Rolling host cells induce intensive adherence of Dr producing bacteria at elevated shear stress.
(A-C) Formation of an increased adherence zone due to rolling of a detached host cell at shear stress of 1.15 pN μm-2. White arrows mark the positions of the rolling cell at a given time. Video S11 represents time-lapse videos of zone formation presented in panels (A-C). (D) Representative picture of Dr- E. coli washed through the flow chamber with an overgrown layer of T24 cells with budding and rolling cells at shear stress of 1.15 pN μm-2. Only several bacteria were accumulated in the field of view after 20 minutes of flow. (E) Representative picture of Dr+ E. coli washed through the flow chamber with a confluent layer of T24 cells (i.e., without budding and rolling cells) at shear stress of 1.15 pN μm-2. About 65 bacteria were accumulated in the field of view after 20 minutes of flow. (F) Representative picture of Dr+ E. coli washed through the flow chamber with overgrown layer of T24 cells and about 20 rolling host cells at shear stress of 1.15 pN μm-2. About 2200 bacteria were accumulated in field of view after 20 minutes of flow. In all pictures red arrows indicate the direction of flow, bars correspond to 50 μm. (G) The number of bound bacteria in the field of view in the accumulation experiments described in panels (D), (E) and (F). In panels (D) and (F), 23 ± 8 rolling host cells moved through the field of view. The error bars give 95% confidence intervals of 12 replicates. (H) Schematic depiction of possible outcomes of cell budding/exfoliation in the flow of bacteria-rich medium. The initially detached host cell remains attached to the cell line with a layer of adherent bacteria, and rolls along the surface pushed by the flow. It captures the incoming bacteria, acting as an obstacle, and deposits them on the cell layer surface as it rolls. Eventually, high flow or low bacterial concentration might lead to full detachment, or the cell can come to a full stop in low flow conditions, accumulating more bacteria as a typical obstacle.
Fig 8.
Model of adherence of Dr producing E. coli cells to T24 bladder cell lines at shear stress generated by fluid flow.
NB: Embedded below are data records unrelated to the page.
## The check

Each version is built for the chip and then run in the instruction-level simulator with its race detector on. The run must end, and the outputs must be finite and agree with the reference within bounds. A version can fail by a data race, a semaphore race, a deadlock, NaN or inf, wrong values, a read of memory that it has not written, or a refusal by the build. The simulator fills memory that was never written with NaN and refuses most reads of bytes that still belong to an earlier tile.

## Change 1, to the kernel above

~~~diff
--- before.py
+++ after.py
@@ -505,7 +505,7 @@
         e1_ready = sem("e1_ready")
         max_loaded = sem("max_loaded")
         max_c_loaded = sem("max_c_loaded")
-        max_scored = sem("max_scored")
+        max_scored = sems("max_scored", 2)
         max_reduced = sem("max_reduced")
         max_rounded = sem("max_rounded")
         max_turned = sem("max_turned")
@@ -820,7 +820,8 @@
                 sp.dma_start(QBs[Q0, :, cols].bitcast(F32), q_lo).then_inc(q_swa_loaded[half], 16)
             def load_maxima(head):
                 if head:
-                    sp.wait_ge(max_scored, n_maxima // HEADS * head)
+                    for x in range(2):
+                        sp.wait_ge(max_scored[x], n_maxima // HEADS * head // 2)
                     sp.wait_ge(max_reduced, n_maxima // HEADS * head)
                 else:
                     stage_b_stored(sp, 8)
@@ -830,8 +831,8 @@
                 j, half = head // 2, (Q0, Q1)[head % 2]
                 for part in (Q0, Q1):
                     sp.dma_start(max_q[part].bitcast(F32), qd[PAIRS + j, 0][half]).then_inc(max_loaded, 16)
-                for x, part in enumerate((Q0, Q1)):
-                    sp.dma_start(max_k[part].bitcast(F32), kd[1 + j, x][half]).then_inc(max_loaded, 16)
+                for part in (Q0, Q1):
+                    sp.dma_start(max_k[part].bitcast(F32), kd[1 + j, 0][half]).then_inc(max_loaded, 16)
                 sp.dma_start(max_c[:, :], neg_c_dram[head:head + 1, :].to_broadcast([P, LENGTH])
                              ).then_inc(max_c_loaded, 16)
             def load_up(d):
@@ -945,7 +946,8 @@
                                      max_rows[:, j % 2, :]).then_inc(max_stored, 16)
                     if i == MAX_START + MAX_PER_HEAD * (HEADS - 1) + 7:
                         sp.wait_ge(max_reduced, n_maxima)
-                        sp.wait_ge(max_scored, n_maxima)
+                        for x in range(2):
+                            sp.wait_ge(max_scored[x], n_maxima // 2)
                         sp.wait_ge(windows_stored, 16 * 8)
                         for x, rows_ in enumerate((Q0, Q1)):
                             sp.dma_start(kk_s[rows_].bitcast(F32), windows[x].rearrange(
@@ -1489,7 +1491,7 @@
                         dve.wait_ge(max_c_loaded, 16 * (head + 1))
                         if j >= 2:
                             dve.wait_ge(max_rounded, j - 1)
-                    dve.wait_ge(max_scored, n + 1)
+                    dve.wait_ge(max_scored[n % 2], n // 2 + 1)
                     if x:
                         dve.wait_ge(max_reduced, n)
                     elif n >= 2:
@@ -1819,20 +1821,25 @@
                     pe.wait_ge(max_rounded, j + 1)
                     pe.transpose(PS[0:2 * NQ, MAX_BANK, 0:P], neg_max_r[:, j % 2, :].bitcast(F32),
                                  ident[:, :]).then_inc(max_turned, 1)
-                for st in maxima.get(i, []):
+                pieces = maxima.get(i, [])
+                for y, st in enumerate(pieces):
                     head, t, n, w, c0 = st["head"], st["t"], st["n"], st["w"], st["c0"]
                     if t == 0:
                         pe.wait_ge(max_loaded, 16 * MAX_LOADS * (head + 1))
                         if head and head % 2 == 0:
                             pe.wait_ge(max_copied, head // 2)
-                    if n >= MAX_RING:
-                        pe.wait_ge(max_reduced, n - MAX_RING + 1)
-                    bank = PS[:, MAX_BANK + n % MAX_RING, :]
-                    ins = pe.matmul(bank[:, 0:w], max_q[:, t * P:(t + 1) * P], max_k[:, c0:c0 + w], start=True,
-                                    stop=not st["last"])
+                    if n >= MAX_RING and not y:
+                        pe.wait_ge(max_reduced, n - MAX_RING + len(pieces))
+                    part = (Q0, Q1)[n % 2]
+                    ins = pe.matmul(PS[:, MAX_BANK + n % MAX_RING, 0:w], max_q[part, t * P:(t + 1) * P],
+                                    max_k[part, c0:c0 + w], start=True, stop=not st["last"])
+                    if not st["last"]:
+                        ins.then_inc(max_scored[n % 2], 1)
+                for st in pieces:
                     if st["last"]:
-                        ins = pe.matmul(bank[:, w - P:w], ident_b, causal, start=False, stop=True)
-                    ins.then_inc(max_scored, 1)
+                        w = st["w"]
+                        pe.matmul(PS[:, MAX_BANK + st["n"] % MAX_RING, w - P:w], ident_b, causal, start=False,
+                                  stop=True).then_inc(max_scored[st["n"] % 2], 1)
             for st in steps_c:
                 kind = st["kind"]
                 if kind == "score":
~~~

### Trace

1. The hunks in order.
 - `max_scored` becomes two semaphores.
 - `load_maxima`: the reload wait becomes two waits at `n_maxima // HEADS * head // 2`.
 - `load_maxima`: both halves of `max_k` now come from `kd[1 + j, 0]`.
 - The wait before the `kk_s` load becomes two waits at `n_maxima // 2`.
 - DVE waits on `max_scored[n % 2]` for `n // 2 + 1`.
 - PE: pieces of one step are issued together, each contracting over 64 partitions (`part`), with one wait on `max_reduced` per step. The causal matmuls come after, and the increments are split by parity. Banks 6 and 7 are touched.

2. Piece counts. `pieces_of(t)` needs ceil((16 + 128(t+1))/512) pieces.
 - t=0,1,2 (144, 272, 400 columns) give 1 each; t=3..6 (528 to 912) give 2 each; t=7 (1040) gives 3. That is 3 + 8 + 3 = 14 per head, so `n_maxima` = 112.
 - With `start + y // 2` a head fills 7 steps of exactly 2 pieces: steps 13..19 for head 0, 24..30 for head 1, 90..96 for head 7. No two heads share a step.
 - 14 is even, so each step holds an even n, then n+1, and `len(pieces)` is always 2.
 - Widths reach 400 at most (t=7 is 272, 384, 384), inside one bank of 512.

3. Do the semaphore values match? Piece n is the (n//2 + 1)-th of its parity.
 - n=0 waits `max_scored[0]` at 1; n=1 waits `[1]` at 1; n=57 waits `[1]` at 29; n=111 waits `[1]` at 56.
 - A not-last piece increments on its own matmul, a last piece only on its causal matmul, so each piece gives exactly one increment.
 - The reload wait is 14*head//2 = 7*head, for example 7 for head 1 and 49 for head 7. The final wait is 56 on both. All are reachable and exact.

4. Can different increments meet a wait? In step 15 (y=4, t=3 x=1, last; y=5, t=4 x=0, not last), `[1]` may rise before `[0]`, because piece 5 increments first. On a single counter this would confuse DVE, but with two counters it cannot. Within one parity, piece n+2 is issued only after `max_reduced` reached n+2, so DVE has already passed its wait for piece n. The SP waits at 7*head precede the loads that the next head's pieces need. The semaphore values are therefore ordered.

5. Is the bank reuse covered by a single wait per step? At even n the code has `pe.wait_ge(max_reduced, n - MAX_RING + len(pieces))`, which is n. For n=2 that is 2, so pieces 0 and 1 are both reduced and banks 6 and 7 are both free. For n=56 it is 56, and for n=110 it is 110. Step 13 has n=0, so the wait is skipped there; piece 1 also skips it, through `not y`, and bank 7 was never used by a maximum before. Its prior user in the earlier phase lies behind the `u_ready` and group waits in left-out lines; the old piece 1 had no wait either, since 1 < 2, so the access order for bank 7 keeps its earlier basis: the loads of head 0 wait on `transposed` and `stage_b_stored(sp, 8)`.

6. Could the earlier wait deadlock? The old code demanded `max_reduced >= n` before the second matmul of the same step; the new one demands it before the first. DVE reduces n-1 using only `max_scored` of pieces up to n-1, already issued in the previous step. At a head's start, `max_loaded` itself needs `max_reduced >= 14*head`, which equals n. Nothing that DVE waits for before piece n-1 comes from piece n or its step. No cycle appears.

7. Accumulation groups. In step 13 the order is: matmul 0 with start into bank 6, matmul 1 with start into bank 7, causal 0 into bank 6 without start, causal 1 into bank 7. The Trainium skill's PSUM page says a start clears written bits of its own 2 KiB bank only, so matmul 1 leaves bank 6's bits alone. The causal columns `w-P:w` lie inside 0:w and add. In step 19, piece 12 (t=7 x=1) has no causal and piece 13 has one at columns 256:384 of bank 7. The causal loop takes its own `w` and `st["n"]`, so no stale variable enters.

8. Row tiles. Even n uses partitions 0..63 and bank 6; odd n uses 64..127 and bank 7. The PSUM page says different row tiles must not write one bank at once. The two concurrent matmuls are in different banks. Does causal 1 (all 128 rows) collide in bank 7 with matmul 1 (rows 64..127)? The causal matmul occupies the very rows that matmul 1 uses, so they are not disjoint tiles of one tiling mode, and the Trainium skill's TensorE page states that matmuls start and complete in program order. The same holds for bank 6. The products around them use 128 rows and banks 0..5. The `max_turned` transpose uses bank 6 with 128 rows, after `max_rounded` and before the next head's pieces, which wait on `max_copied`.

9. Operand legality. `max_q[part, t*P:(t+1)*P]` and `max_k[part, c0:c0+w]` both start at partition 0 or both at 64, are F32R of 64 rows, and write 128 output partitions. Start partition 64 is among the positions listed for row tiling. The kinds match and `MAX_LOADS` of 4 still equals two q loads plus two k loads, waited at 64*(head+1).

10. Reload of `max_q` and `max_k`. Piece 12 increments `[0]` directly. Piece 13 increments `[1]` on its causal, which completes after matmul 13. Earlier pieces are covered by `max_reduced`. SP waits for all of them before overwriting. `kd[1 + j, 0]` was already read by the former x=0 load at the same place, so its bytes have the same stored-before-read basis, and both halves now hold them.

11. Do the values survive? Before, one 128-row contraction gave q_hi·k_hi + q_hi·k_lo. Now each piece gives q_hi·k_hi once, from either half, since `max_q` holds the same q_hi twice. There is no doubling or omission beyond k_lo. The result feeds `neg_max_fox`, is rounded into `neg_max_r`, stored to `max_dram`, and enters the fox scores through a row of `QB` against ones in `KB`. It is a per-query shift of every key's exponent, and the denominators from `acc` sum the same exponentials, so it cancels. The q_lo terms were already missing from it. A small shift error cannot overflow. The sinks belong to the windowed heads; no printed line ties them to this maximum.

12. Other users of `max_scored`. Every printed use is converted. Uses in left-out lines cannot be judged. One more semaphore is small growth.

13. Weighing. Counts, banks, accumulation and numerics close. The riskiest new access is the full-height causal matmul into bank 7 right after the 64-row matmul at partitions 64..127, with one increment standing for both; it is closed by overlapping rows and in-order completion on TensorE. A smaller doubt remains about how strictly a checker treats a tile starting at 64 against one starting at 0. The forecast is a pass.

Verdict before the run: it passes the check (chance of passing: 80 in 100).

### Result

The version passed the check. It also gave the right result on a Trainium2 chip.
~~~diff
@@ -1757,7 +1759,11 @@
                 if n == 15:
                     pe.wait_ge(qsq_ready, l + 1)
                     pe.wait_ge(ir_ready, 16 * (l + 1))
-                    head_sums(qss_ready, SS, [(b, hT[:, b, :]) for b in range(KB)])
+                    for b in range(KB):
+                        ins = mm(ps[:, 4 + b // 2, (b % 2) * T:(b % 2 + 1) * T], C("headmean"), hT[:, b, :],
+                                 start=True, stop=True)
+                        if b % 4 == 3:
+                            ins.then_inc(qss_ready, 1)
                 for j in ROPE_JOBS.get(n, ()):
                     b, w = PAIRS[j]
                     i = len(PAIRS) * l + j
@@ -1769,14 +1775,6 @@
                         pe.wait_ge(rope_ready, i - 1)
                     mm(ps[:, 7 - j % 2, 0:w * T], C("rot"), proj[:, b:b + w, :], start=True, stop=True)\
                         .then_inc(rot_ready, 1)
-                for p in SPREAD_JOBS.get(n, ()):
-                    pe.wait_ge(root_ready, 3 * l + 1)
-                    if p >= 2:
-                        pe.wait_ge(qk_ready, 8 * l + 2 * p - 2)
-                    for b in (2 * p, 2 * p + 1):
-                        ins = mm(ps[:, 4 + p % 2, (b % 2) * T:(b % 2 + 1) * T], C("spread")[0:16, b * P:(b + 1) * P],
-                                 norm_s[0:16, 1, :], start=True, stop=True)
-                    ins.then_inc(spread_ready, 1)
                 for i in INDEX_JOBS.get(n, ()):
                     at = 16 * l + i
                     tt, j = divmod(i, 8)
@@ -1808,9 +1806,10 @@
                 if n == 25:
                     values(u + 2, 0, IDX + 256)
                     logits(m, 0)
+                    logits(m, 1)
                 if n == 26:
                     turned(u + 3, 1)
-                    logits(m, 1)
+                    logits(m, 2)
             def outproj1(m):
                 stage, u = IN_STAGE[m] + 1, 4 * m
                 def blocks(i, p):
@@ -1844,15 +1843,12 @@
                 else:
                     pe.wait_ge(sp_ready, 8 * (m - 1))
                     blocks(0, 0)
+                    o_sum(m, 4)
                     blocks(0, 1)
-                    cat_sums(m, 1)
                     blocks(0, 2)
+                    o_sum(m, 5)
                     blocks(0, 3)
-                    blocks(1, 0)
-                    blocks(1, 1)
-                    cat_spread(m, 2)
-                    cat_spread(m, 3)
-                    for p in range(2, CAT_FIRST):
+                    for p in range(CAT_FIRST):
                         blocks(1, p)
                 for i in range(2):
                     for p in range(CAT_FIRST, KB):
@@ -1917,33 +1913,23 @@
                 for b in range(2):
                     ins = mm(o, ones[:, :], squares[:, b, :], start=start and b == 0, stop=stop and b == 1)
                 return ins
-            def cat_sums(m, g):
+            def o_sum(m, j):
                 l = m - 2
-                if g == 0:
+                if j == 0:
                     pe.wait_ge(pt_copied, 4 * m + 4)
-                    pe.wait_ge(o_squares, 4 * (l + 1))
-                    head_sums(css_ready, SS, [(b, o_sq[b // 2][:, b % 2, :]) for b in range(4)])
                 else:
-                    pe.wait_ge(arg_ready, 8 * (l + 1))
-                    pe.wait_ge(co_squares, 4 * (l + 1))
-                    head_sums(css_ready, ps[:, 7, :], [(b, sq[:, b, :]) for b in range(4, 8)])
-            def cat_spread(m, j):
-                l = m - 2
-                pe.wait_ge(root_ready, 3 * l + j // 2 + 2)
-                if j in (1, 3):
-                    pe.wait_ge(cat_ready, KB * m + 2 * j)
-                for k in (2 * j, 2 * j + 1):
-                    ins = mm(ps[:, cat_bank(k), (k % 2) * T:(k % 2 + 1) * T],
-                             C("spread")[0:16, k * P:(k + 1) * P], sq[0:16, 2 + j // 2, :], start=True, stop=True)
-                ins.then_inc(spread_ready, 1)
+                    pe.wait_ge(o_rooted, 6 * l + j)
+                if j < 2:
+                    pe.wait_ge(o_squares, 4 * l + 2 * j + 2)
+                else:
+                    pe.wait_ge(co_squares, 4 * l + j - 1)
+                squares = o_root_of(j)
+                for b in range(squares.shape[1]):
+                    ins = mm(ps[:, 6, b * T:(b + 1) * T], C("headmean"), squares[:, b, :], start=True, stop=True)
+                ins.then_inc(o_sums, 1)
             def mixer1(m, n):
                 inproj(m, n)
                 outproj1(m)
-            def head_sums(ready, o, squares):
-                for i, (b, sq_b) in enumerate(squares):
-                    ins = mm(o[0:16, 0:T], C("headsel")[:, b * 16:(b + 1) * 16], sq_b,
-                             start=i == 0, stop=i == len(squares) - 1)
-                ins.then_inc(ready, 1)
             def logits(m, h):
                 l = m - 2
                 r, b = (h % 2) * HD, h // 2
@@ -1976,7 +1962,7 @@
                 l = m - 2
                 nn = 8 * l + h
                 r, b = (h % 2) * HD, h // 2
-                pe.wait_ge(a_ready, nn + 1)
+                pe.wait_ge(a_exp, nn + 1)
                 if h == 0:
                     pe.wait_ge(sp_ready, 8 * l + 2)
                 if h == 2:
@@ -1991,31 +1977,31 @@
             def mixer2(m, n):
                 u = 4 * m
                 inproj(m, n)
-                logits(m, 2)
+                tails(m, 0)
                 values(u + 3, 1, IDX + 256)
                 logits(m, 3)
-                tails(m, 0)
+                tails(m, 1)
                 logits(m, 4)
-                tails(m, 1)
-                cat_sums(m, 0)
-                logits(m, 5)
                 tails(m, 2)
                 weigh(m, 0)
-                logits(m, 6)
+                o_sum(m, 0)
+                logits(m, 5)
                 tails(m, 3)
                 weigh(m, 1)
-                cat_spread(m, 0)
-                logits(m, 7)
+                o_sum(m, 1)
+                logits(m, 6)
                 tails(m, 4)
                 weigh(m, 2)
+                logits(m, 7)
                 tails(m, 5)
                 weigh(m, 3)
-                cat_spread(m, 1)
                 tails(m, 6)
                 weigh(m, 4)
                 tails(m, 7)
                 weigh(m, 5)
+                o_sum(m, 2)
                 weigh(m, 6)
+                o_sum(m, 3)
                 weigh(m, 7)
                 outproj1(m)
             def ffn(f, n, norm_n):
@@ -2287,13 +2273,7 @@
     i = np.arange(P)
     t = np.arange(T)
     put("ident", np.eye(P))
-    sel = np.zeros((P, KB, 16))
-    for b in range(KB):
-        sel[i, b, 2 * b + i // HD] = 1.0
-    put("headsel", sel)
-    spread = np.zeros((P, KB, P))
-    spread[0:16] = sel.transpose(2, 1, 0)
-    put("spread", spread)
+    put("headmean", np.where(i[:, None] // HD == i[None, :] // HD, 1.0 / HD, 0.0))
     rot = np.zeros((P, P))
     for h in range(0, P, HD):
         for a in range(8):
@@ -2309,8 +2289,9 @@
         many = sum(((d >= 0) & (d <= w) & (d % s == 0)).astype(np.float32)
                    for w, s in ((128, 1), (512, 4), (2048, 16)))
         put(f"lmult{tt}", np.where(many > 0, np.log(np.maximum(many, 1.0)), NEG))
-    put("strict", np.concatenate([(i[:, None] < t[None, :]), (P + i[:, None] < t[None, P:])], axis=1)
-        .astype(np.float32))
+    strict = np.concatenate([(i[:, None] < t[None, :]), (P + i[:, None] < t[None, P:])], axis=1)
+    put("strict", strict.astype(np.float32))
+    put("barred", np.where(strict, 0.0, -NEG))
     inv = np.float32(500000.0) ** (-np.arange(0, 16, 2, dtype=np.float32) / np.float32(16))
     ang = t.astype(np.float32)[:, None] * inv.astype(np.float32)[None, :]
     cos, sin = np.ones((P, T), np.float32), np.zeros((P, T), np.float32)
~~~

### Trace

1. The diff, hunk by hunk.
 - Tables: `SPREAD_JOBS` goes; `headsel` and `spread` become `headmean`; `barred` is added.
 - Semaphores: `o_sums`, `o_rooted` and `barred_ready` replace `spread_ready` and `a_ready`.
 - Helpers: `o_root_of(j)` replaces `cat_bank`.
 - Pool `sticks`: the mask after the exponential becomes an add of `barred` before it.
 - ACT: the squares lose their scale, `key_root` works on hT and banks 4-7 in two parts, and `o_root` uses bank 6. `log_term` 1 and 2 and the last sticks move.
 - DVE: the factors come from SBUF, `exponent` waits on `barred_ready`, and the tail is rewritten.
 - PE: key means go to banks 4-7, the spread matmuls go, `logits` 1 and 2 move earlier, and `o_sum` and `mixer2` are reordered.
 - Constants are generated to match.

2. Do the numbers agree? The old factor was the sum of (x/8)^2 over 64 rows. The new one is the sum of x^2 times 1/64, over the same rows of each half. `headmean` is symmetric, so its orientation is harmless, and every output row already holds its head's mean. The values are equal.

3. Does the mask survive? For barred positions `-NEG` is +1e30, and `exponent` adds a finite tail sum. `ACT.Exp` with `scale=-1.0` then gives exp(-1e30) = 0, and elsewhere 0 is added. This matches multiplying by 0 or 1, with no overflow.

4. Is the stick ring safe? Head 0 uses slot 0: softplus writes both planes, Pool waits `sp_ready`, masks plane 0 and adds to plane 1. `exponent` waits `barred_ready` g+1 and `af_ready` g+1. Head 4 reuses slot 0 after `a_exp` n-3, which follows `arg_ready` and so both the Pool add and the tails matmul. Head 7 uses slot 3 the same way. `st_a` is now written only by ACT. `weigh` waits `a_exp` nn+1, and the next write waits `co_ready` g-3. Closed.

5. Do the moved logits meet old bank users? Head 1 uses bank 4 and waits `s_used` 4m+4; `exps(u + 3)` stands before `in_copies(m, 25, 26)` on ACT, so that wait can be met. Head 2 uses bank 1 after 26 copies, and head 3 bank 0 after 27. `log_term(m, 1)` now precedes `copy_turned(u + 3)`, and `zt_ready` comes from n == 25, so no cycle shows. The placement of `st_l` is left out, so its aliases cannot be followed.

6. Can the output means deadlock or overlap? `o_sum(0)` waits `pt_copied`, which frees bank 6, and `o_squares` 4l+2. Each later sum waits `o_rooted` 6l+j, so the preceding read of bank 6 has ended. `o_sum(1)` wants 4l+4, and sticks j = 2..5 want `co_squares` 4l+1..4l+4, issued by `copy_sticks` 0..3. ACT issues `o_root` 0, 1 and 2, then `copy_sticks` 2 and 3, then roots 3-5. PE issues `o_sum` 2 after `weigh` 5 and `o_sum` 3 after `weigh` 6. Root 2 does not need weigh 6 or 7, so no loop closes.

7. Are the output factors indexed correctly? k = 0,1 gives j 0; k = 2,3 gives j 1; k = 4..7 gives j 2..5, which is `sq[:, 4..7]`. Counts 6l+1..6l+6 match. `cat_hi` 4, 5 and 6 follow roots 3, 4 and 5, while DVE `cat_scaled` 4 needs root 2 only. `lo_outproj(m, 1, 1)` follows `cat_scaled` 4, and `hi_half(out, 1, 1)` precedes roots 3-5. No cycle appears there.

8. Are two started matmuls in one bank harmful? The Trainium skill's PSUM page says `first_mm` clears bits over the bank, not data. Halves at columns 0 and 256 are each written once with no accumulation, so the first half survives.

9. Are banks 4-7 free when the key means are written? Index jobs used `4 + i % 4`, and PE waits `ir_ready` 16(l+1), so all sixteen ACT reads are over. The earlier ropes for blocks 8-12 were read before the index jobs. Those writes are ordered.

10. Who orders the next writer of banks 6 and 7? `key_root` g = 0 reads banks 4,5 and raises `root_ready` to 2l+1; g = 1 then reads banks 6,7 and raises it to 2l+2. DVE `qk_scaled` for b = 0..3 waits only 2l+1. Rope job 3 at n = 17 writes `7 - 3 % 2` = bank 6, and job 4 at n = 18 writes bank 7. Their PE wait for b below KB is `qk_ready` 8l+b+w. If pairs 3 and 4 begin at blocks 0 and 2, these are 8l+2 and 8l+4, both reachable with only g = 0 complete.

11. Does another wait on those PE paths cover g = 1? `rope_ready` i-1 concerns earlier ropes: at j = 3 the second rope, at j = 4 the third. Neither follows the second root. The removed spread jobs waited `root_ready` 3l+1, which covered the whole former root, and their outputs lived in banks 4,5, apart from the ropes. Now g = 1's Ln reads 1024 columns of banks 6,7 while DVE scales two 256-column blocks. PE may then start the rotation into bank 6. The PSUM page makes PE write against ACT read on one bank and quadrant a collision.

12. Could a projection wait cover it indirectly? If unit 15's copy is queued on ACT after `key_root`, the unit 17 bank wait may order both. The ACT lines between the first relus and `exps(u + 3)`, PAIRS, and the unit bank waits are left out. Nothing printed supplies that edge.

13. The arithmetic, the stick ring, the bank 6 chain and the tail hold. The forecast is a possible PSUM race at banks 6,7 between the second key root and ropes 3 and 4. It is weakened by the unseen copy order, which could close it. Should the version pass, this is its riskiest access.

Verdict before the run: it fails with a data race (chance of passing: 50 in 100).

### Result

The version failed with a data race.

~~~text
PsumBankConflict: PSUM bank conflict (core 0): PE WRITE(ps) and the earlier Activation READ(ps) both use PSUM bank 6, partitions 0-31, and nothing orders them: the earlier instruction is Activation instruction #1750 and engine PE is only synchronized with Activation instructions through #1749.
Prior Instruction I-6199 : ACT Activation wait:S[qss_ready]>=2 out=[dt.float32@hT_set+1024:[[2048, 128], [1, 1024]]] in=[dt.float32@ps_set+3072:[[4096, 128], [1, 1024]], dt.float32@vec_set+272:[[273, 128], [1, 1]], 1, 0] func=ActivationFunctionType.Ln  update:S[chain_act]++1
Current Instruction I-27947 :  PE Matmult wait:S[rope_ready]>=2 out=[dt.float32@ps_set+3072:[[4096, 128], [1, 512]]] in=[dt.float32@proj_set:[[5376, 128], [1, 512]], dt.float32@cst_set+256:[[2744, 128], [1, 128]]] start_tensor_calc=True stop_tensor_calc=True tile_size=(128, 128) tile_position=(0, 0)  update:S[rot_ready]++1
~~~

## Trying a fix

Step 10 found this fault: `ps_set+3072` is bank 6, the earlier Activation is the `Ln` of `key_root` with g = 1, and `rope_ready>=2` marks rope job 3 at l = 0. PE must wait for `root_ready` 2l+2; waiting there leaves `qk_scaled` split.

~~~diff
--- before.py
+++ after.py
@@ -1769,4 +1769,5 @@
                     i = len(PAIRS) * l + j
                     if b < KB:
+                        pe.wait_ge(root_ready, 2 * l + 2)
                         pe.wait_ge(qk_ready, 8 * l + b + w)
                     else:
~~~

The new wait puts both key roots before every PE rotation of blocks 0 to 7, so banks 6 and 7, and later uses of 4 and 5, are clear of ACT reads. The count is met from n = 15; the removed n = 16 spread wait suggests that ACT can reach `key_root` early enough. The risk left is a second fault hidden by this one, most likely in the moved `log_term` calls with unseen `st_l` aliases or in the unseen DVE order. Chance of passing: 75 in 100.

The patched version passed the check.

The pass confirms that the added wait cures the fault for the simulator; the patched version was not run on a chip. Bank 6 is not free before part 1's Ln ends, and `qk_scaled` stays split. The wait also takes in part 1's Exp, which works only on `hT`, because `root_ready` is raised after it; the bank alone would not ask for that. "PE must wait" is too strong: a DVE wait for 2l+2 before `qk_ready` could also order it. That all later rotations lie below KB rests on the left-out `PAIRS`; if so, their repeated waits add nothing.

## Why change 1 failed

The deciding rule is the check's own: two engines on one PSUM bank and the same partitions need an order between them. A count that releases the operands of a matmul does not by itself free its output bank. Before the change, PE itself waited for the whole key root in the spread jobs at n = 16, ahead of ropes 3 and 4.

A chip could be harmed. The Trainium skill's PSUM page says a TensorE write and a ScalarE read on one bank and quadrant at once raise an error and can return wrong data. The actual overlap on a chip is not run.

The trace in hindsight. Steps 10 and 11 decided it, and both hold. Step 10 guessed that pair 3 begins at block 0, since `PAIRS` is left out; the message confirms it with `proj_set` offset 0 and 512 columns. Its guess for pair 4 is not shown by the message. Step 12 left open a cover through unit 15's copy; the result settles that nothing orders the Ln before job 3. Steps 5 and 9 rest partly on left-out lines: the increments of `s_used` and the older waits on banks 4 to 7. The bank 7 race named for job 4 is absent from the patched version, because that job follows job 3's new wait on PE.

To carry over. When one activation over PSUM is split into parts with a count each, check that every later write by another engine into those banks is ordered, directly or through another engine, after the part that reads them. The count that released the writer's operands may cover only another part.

Formation of DraE-DAF contacts upon initial contact between the bacterial and human cells. Transiently bound bacteria are anchored by few such interactions and are hence prone to dissociation in high shear stress conditions. Within seconds, the formation of further adhesin-receptor complexes reinforces the adherence, leaving the bacteria almost permanently attached to the cell line.